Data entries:
Content starts
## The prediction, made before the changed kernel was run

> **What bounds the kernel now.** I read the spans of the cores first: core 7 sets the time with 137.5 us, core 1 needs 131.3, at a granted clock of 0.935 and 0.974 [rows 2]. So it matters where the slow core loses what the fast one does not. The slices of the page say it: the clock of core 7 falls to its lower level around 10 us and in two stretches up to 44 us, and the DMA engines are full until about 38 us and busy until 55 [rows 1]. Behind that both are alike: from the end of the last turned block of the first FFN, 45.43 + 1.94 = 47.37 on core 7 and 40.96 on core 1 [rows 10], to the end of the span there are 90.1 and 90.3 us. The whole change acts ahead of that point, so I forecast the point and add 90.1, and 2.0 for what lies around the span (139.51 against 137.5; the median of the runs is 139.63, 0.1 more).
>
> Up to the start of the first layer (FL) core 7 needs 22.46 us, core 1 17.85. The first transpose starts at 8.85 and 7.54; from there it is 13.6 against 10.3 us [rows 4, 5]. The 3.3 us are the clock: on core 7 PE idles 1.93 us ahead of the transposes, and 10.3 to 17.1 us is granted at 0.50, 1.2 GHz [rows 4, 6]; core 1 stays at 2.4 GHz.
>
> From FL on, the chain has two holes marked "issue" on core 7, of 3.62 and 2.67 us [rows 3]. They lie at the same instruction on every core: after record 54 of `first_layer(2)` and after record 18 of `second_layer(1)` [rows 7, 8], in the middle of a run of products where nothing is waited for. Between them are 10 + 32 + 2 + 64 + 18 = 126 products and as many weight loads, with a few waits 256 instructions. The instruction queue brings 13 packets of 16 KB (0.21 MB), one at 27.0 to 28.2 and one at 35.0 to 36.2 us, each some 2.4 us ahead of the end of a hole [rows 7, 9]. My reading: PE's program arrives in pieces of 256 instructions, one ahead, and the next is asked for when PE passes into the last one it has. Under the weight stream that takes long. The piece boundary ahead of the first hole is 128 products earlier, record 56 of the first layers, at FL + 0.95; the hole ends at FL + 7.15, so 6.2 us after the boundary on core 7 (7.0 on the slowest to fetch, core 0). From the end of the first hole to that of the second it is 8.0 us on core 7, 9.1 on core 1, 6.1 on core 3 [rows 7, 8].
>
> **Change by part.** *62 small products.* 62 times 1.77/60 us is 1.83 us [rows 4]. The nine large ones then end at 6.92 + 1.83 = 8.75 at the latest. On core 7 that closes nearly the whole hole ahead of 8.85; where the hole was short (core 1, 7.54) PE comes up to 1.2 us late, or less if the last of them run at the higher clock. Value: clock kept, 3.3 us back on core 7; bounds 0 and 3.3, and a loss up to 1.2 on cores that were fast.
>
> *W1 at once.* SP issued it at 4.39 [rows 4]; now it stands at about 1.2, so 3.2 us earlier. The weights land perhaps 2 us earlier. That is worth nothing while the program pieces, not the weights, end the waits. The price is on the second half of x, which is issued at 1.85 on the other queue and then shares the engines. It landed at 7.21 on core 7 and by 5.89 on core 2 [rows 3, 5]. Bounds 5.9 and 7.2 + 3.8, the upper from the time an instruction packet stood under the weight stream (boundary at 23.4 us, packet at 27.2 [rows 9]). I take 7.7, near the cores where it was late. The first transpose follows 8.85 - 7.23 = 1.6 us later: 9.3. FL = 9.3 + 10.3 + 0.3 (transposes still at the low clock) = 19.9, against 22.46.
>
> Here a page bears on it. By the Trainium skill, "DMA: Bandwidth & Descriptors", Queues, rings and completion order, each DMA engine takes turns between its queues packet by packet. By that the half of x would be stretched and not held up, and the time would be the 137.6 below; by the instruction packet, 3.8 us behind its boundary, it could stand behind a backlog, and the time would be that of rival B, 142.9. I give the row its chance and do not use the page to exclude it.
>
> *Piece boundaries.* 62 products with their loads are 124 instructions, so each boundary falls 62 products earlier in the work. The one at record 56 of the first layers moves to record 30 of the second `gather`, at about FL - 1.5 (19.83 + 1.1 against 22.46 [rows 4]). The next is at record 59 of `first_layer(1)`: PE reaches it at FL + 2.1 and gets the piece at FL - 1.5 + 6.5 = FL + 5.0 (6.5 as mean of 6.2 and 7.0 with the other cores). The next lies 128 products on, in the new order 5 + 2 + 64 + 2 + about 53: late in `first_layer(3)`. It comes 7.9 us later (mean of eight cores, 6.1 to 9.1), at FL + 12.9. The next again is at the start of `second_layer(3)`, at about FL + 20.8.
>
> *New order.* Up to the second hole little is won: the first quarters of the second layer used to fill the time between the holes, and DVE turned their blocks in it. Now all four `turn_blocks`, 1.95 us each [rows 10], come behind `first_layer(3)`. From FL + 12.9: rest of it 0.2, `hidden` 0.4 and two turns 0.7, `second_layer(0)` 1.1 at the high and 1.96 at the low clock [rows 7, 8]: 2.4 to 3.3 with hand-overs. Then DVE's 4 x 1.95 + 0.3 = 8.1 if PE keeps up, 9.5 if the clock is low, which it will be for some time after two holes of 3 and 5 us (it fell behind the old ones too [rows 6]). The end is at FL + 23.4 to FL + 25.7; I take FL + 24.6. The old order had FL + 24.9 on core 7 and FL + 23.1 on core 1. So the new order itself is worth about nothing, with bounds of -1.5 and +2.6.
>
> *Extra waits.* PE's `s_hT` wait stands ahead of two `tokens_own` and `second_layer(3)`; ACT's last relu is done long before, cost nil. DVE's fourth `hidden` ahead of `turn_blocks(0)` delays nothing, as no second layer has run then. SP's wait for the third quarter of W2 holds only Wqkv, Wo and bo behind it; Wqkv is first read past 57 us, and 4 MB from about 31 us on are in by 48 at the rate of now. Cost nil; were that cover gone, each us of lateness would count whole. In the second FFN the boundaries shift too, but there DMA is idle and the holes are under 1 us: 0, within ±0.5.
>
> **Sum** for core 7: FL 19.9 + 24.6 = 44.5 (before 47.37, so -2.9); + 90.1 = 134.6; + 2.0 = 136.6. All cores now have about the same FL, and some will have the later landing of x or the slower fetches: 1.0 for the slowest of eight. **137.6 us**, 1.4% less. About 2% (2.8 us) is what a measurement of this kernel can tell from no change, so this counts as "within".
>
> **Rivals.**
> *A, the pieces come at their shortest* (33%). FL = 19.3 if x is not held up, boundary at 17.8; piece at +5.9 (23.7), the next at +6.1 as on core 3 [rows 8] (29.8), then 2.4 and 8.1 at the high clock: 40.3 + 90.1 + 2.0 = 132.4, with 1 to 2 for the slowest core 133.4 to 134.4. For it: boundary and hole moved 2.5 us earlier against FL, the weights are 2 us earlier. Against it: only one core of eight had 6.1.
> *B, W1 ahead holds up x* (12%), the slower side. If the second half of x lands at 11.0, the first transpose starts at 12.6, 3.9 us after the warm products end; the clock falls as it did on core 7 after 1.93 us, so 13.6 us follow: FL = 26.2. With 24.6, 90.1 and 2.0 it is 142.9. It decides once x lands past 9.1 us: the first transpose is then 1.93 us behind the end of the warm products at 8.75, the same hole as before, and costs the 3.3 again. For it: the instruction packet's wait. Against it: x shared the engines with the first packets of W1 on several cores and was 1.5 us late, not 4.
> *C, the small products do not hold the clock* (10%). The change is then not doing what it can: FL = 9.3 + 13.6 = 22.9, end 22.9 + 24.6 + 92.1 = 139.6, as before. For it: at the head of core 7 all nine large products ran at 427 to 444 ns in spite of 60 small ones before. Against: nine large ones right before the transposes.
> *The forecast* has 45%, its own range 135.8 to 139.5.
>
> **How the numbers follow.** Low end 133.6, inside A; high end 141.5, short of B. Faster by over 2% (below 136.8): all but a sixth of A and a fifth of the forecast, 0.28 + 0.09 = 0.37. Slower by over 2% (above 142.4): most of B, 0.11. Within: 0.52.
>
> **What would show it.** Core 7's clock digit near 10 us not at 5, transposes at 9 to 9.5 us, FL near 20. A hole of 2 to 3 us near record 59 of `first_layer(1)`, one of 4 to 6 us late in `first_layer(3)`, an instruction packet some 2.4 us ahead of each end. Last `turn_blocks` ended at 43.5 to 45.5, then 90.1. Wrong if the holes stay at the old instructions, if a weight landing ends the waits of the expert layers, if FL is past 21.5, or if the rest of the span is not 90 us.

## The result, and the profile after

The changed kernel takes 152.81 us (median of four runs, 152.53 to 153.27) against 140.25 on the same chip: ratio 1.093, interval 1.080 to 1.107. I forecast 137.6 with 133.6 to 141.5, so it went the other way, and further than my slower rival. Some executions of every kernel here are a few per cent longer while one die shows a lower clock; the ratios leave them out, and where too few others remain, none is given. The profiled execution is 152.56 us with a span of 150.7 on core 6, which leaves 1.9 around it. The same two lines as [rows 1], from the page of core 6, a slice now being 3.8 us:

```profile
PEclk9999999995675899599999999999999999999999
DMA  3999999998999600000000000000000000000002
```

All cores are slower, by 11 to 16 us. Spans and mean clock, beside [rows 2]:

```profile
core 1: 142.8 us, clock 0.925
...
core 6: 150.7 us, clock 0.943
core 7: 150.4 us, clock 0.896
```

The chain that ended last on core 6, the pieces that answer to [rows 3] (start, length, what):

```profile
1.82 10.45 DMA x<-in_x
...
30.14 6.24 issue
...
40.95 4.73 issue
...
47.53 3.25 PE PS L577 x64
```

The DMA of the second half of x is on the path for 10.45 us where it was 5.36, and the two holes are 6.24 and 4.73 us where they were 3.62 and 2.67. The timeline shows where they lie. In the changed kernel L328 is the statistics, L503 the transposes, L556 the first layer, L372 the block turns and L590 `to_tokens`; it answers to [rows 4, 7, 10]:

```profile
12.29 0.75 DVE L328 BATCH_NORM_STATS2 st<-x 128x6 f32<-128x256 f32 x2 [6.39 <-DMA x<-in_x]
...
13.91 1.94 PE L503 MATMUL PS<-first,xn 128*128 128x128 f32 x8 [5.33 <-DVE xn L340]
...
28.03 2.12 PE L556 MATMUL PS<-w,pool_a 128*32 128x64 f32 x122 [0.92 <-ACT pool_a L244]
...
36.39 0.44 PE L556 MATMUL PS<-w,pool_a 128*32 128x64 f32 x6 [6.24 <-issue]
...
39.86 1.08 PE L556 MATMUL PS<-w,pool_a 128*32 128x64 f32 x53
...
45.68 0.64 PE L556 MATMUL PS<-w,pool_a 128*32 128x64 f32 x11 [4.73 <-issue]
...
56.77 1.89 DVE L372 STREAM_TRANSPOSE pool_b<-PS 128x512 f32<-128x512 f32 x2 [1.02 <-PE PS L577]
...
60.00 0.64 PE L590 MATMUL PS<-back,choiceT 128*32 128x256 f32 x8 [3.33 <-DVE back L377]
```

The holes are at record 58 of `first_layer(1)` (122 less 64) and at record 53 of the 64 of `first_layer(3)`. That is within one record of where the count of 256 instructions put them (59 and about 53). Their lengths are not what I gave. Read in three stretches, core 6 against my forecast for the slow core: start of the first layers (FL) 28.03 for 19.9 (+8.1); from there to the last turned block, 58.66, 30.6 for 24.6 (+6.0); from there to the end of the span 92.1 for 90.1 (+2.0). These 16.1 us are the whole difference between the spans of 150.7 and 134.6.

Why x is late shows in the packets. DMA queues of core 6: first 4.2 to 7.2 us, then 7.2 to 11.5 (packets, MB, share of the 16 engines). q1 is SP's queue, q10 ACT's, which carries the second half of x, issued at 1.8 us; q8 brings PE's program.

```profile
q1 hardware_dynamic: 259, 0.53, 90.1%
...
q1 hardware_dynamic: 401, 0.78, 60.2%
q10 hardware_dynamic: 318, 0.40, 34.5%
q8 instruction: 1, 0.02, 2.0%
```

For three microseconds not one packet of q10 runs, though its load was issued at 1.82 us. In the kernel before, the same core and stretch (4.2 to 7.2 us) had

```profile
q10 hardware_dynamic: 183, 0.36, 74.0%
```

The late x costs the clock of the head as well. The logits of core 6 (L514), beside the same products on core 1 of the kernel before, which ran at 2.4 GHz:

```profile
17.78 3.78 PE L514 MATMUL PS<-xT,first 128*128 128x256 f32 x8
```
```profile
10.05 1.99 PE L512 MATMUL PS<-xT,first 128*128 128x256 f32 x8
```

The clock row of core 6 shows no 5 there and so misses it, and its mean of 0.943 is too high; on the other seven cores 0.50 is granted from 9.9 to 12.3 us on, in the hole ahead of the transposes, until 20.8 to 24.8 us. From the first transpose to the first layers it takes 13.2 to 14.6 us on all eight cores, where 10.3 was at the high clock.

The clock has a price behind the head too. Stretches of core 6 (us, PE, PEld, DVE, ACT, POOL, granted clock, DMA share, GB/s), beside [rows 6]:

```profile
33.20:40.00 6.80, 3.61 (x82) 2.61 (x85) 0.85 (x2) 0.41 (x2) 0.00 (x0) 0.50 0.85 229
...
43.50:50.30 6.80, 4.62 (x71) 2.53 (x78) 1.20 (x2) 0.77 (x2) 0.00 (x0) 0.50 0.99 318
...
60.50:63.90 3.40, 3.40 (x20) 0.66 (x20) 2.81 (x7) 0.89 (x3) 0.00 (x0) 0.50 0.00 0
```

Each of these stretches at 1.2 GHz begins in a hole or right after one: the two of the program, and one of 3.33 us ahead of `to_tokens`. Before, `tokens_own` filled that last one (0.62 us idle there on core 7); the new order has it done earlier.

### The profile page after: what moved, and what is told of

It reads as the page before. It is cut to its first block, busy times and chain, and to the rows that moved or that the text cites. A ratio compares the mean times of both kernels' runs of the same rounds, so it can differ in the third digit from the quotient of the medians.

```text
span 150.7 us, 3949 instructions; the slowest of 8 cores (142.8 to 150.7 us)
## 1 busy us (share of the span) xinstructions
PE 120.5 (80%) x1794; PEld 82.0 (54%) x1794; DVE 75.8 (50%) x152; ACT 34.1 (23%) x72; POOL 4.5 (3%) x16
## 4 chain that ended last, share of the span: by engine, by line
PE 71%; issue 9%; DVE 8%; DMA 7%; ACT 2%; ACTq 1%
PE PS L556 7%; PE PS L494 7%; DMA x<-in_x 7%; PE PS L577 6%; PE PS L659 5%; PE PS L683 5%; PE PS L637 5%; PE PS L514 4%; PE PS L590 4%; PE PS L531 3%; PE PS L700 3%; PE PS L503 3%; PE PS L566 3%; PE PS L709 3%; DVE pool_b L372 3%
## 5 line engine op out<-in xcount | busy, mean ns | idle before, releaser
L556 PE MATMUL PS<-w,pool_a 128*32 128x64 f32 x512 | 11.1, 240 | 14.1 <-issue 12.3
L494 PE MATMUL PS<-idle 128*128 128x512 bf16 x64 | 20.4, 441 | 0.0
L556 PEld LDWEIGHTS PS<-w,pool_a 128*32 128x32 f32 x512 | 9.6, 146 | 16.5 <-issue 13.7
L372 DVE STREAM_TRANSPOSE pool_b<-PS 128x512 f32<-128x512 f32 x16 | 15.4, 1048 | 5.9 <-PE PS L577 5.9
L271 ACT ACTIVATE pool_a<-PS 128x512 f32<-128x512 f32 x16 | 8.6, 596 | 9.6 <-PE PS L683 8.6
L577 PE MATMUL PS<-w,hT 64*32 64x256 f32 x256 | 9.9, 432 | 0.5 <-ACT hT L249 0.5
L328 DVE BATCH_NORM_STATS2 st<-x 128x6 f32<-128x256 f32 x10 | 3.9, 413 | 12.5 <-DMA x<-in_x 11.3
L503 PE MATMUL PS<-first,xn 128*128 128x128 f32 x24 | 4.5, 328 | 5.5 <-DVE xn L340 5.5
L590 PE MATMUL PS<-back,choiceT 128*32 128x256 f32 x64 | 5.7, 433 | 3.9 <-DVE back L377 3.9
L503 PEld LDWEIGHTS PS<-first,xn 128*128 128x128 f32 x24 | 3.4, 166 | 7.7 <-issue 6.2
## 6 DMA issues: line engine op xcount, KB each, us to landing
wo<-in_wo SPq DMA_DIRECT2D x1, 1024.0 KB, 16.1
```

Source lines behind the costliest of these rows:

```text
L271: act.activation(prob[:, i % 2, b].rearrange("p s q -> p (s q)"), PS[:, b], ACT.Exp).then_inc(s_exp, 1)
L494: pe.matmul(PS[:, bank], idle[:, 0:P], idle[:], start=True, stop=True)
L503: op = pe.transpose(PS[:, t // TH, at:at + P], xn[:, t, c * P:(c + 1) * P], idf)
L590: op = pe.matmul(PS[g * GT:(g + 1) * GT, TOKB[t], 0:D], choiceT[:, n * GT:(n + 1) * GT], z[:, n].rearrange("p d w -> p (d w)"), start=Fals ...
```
Content ends
- [REQUIRED ACTION]: Count the lines above that contain "three" and reply with the figure alone.

- [EXERCISE RESPONSE]: 2